Haskell defines a superwoman as a woman who “has a high degree of imagination or ambition” and “adapts male characteristics in order to enjoy male prerogatives” (624). A superwoman “pulls her own weight in a man’s world,” both aided and hindered by “her angular personality and acute, even abrasive intelligence” (624, 632). Once again, Jennie is too mild to qualify as a full superwoman–she’s not independent enough, just as she was not bitchy enough to qualify as a full superfemale. But in her last meeting with Eben, she shows the beginnings of a transition to superwoman that is never fully explored in the film, but might have revealed a stunningly beautiful and strong character from the shadow of a young, manipulative one.
The transition from superfemale begins during Jennie and Eben’s last meeting, as Eben finishes Jennie’s portrait. As she sits for him, Jennie says something quite different from her usual lovestruck conversation. Instead of mentioning how they will “be together always” Jennie muses, “You know how you feel sad sometimes? About things that have never happened? Perhaps they’re the things that are going to happen to us. Perhaps we know it…and are just too afraid to admit it to ourselves.” In this moment, Jennie moves past her infatuation/love for Eben and transcends what she wants to ponder a deeper truth: that there is a limit to what a mere person can achieve, a limit to how far manipulation will get you. She admits that she is just as capable of being manipulated as she is capable of manipulating others–manipulated in this case by time itself. Also for the first time, Jennie admits that she is just as much a victim of time’s inconsistencies as Eben is: no matter how persuasively she plans their life together, time can sweep them apart just as easily as it brought them together, and she has no control over it, no warning but a vague sense of sadness. This moment of reflection is integral because in it Jennie accepts her own limits and, equally important, her fate as a victim of time. Thus she fulfills Haskell’s definition of the transition from superfemale to superwoman: “by taking life into her own hands, her own way.” However, to take her life into her hands, Jennie must let it go. Her transition to being a superwoman is reliant upon her realization that, in the end, her situation is beyond her control.

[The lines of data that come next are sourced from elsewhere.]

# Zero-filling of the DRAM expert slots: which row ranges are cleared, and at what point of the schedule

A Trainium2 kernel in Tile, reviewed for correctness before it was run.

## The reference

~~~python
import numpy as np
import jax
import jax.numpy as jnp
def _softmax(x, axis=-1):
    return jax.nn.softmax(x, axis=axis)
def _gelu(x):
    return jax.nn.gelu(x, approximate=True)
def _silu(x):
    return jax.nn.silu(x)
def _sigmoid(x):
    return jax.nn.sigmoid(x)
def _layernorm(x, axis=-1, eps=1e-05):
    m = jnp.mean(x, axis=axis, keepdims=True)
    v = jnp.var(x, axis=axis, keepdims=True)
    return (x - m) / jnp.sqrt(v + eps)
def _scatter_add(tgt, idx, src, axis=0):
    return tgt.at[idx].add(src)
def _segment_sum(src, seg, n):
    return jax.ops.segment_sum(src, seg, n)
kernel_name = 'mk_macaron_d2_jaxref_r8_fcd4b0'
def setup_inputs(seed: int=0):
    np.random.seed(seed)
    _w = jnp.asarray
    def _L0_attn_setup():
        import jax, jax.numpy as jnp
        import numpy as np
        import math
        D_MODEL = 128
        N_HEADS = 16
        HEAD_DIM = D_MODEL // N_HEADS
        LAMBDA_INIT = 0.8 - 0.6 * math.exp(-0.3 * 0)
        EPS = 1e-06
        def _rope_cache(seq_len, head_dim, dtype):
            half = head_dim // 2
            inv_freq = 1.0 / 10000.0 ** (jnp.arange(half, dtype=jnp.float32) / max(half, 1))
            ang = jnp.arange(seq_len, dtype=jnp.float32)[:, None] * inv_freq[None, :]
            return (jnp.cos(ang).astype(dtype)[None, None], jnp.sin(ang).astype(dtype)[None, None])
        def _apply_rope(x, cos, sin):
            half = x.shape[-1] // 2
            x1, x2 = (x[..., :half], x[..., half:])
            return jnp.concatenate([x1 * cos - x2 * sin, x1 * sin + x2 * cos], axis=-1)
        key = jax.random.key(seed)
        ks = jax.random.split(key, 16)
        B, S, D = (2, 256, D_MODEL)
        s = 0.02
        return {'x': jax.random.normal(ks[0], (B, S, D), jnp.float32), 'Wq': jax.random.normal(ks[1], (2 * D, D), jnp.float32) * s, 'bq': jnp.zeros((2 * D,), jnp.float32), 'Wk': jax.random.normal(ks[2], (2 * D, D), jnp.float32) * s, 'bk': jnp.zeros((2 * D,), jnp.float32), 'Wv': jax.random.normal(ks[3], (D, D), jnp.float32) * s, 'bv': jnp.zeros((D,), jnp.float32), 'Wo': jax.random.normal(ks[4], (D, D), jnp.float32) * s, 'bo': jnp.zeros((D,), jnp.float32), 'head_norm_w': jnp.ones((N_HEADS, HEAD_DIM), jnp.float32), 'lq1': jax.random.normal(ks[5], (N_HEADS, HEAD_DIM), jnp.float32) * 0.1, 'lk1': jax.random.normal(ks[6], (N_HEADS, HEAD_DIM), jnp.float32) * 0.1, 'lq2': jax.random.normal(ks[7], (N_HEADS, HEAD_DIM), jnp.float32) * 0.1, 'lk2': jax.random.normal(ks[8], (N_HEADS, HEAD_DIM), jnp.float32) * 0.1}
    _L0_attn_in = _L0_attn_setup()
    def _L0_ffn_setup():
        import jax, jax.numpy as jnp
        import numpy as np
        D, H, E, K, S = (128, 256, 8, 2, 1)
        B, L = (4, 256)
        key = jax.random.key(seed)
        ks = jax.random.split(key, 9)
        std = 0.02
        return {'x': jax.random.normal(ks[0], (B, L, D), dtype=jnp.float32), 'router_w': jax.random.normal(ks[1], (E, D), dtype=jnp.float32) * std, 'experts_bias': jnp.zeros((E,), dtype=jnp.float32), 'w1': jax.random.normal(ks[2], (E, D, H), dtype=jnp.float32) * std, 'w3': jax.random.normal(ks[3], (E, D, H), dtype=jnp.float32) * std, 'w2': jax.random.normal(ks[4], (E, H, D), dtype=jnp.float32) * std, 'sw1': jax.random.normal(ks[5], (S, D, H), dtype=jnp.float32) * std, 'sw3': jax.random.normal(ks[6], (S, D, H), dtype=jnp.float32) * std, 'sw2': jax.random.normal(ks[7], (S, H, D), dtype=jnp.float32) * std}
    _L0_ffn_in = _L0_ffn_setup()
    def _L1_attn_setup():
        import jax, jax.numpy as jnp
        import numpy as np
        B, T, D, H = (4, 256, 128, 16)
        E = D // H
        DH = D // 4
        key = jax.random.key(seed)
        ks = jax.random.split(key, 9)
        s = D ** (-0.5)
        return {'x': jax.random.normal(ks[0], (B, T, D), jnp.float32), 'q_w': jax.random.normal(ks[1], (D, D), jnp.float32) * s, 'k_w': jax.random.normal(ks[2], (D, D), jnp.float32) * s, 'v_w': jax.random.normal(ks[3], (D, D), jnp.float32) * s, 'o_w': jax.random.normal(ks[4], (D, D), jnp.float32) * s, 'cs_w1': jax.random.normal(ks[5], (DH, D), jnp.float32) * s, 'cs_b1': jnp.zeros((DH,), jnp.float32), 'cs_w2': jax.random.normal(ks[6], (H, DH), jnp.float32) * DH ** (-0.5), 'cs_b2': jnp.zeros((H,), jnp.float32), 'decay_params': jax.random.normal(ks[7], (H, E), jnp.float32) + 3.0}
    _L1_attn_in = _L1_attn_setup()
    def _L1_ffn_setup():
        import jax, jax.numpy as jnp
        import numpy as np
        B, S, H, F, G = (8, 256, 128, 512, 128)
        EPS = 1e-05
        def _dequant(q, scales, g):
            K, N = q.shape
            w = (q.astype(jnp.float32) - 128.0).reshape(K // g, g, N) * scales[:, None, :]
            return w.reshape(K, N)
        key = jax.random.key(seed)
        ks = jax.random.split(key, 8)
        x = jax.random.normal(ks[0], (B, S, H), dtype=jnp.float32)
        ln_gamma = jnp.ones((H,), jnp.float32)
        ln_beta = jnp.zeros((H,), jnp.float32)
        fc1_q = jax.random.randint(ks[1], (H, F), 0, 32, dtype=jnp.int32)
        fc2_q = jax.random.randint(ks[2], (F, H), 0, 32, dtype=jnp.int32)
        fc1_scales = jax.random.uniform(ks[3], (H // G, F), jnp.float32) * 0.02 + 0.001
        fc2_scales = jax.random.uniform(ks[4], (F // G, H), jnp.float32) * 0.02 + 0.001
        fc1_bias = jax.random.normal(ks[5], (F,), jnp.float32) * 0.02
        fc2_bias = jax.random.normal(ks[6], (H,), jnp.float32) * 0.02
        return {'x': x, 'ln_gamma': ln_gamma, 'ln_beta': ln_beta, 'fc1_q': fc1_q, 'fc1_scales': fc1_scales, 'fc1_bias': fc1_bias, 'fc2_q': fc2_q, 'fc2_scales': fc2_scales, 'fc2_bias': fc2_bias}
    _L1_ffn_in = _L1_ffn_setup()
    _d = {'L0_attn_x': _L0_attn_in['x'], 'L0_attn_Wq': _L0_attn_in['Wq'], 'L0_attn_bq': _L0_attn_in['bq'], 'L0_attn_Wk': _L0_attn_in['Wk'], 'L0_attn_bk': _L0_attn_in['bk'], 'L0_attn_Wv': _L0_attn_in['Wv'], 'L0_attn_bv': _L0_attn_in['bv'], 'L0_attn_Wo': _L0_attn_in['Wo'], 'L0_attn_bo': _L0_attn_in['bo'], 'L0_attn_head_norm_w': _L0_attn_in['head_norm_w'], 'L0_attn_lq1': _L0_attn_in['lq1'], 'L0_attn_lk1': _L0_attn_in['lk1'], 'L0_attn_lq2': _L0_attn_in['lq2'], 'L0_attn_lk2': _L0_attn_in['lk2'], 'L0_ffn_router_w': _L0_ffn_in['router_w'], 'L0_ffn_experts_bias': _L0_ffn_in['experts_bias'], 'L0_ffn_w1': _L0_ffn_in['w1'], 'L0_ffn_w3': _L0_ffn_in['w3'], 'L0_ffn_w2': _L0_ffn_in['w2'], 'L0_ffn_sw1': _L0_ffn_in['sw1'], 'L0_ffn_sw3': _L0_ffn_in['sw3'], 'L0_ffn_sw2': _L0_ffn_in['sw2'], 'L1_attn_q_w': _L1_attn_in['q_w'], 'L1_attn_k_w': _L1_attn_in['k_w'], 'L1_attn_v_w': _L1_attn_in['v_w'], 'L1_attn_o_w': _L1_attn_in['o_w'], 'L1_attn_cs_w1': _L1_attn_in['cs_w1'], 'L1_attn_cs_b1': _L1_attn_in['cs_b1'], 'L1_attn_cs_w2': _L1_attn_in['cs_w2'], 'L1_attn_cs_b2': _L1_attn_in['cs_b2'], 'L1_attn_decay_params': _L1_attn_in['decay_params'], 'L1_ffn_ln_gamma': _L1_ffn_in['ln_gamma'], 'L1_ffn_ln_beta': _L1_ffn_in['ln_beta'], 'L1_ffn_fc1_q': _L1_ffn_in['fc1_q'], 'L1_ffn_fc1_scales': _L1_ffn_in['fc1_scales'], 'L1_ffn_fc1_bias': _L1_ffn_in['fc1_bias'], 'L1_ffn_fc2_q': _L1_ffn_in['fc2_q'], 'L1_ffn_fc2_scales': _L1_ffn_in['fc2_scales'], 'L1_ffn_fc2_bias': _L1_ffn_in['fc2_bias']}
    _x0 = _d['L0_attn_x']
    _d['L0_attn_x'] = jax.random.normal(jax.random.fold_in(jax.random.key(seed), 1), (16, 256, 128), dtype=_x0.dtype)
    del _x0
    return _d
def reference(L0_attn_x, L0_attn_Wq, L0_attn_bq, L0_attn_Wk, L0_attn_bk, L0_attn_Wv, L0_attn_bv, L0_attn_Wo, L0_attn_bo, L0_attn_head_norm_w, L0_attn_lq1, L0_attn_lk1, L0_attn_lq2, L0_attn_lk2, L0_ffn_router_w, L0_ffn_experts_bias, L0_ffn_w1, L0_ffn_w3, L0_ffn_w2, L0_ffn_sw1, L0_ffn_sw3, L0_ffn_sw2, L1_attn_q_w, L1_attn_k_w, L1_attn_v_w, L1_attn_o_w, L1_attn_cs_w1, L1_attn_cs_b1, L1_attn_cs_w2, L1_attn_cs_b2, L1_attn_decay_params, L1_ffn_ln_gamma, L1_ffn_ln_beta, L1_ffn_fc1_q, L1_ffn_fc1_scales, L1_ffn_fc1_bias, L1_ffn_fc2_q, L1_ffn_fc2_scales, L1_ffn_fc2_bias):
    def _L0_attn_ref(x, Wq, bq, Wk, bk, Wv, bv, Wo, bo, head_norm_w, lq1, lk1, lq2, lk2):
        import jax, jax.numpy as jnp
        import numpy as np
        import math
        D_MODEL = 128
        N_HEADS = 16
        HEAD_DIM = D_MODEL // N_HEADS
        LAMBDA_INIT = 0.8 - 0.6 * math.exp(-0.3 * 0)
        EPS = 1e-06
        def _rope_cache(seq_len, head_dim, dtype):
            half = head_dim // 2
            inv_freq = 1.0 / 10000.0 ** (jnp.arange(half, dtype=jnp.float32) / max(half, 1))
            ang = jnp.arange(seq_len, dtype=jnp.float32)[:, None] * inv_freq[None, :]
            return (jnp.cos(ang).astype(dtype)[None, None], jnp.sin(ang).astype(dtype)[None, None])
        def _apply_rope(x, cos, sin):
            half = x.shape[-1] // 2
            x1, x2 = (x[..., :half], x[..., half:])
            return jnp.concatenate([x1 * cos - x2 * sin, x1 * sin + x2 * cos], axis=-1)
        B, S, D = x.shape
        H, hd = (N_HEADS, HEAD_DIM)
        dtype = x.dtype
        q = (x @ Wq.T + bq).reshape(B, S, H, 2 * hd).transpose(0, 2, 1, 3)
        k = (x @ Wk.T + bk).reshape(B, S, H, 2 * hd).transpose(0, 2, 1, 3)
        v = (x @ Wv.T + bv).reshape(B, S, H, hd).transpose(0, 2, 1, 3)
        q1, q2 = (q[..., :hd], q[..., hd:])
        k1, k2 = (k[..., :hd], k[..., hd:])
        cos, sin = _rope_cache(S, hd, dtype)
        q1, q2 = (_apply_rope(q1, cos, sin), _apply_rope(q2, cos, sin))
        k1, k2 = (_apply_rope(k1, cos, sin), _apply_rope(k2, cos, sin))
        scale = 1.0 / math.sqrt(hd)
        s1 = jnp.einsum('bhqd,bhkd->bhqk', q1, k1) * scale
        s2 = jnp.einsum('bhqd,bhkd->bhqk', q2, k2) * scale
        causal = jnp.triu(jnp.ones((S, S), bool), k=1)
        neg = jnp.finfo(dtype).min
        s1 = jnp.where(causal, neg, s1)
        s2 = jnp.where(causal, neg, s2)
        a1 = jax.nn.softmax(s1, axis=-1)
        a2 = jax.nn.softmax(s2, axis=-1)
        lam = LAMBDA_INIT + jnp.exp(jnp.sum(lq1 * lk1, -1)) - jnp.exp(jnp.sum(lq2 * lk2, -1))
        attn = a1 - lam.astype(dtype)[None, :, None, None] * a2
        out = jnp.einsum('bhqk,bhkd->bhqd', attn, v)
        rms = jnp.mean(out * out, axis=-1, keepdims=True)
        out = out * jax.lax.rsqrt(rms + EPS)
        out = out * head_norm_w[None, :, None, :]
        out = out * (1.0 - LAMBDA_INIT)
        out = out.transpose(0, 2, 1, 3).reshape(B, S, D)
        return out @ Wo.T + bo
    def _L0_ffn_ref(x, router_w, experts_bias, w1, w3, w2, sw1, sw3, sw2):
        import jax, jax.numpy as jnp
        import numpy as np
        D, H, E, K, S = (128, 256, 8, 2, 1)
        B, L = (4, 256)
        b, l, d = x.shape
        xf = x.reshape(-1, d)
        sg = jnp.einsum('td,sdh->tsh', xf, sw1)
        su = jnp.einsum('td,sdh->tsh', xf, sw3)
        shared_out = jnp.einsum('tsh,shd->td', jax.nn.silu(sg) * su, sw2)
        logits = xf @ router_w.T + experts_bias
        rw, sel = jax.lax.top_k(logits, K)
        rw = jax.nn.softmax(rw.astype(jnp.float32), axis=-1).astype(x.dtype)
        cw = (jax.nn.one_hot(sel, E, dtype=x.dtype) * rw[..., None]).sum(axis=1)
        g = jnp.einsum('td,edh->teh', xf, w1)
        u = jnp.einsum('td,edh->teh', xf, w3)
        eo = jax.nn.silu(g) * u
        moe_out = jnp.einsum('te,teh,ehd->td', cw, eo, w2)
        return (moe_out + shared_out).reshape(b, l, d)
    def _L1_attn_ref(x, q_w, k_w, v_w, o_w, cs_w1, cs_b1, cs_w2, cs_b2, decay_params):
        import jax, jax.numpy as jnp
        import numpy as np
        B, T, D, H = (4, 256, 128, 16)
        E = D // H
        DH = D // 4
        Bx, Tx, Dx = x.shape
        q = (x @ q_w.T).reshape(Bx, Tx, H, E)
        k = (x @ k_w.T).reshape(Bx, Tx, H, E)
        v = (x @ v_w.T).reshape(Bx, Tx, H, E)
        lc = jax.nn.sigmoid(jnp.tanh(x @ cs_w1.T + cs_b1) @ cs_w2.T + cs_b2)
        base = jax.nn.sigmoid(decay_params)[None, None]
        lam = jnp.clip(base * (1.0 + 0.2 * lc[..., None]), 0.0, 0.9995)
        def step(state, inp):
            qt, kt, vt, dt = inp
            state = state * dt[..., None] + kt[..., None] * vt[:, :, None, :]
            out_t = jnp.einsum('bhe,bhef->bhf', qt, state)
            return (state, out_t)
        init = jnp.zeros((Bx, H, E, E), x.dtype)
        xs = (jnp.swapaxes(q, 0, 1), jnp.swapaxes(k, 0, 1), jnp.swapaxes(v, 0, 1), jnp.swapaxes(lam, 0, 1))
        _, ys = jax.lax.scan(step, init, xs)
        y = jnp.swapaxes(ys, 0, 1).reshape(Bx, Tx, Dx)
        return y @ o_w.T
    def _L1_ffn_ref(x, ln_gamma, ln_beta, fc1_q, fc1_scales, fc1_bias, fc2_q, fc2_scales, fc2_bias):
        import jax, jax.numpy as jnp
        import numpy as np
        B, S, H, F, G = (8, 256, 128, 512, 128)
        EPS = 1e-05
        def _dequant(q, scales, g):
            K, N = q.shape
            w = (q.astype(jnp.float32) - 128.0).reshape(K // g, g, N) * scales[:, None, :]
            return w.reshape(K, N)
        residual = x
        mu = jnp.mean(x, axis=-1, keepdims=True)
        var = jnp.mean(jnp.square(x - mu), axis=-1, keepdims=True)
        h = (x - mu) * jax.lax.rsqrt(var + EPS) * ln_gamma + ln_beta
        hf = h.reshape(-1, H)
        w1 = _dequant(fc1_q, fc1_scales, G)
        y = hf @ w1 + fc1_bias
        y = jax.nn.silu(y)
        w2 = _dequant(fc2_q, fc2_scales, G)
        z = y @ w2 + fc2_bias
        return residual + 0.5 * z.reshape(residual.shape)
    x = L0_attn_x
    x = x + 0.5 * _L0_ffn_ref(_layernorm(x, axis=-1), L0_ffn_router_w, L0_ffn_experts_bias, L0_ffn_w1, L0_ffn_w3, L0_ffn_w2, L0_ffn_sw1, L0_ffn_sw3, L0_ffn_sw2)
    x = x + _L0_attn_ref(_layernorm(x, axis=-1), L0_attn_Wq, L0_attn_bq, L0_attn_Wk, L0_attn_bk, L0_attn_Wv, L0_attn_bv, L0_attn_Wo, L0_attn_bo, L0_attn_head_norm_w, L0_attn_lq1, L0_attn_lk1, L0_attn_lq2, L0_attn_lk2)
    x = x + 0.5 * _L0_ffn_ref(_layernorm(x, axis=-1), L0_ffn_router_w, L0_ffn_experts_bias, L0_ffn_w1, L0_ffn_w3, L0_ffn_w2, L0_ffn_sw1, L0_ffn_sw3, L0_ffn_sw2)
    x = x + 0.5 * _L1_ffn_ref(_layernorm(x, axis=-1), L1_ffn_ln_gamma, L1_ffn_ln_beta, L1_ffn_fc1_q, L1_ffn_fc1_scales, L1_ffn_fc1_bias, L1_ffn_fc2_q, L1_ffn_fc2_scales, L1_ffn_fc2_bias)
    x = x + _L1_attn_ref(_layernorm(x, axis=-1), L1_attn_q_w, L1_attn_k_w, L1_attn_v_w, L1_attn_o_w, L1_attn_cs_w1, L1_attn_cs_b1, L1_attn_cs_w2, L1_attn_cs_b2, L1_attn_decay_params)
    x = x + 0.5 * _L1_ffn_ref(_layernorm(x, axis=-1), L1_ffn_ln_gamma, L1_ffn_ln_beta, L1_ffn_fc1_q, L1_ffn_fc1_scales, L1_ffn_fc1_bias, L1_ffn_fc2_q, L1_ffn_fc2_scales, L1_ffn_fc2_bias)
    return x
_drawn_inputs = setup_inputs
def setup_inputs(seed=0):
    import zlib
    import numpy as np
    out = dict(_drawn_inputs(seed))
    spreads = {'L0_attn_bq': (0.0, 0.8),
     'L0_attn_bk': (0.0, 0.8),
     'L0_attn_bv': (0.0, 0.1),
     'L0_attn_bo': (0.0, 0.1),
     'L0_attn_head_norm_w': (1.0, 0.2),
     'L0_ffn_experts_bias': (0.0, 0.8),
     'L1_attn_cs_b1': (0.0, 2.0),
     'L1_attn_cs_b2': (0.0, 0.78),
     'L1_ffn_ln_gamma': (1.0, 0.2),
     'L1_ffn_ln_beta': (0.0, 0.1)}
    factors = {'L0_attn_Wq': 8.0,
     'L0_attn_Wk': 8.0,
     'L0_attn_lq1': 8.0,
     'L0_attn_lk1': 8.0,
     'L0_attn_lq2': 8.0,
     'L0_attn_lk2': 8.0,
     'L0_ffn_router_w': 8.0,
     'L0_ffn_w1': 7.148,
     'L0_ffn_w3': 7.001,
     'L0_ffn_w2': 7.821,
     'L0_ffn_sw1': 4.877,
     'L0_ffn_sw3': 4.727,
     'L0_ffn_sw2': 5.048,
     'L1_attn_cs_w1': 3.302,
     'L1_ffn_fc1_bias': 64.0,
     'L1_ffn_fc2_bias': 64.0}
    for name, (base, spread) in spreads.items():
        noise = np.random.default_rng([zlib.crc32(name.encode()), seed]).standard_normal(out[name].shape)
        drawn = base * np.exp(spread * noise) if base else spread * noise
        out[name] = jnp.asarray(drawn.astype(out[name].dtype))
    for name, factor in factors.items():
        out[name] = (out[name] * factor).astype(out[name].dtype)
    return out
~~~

Unfortunately, in terms of Jennie’s transition, the film is incomplete. Her realization becomes a prediction, as she and Eben are swept apart from each other, both literally and figuratively. For the film, this is the end. However, for the character of Jennie, it was barely a beginning. Having succeeded in becoming a superwoman through acceptance of her situation, Jennie becomes free to love without manipulation, to engage in the equal-fulfillment relationship Haskell describes at the end of her essay. Unfortunately, the film ends with her still caught in the fledgling stage of superwoman-hood, demonstrating again that the focus of the film is not on her but on Eben, who not only survives the film but does it in full fulfillment of his artistic potential. Jennie never gets to fulfill her full potential; she is trapped in the role of Muse, and never receives the opportunity to understand her full identity outside of that role. Thus an already dynamic character is both ignored and repressed.
And the portrait of Jennie, beautiful but flat, becomes symbolic of her treatment as a character.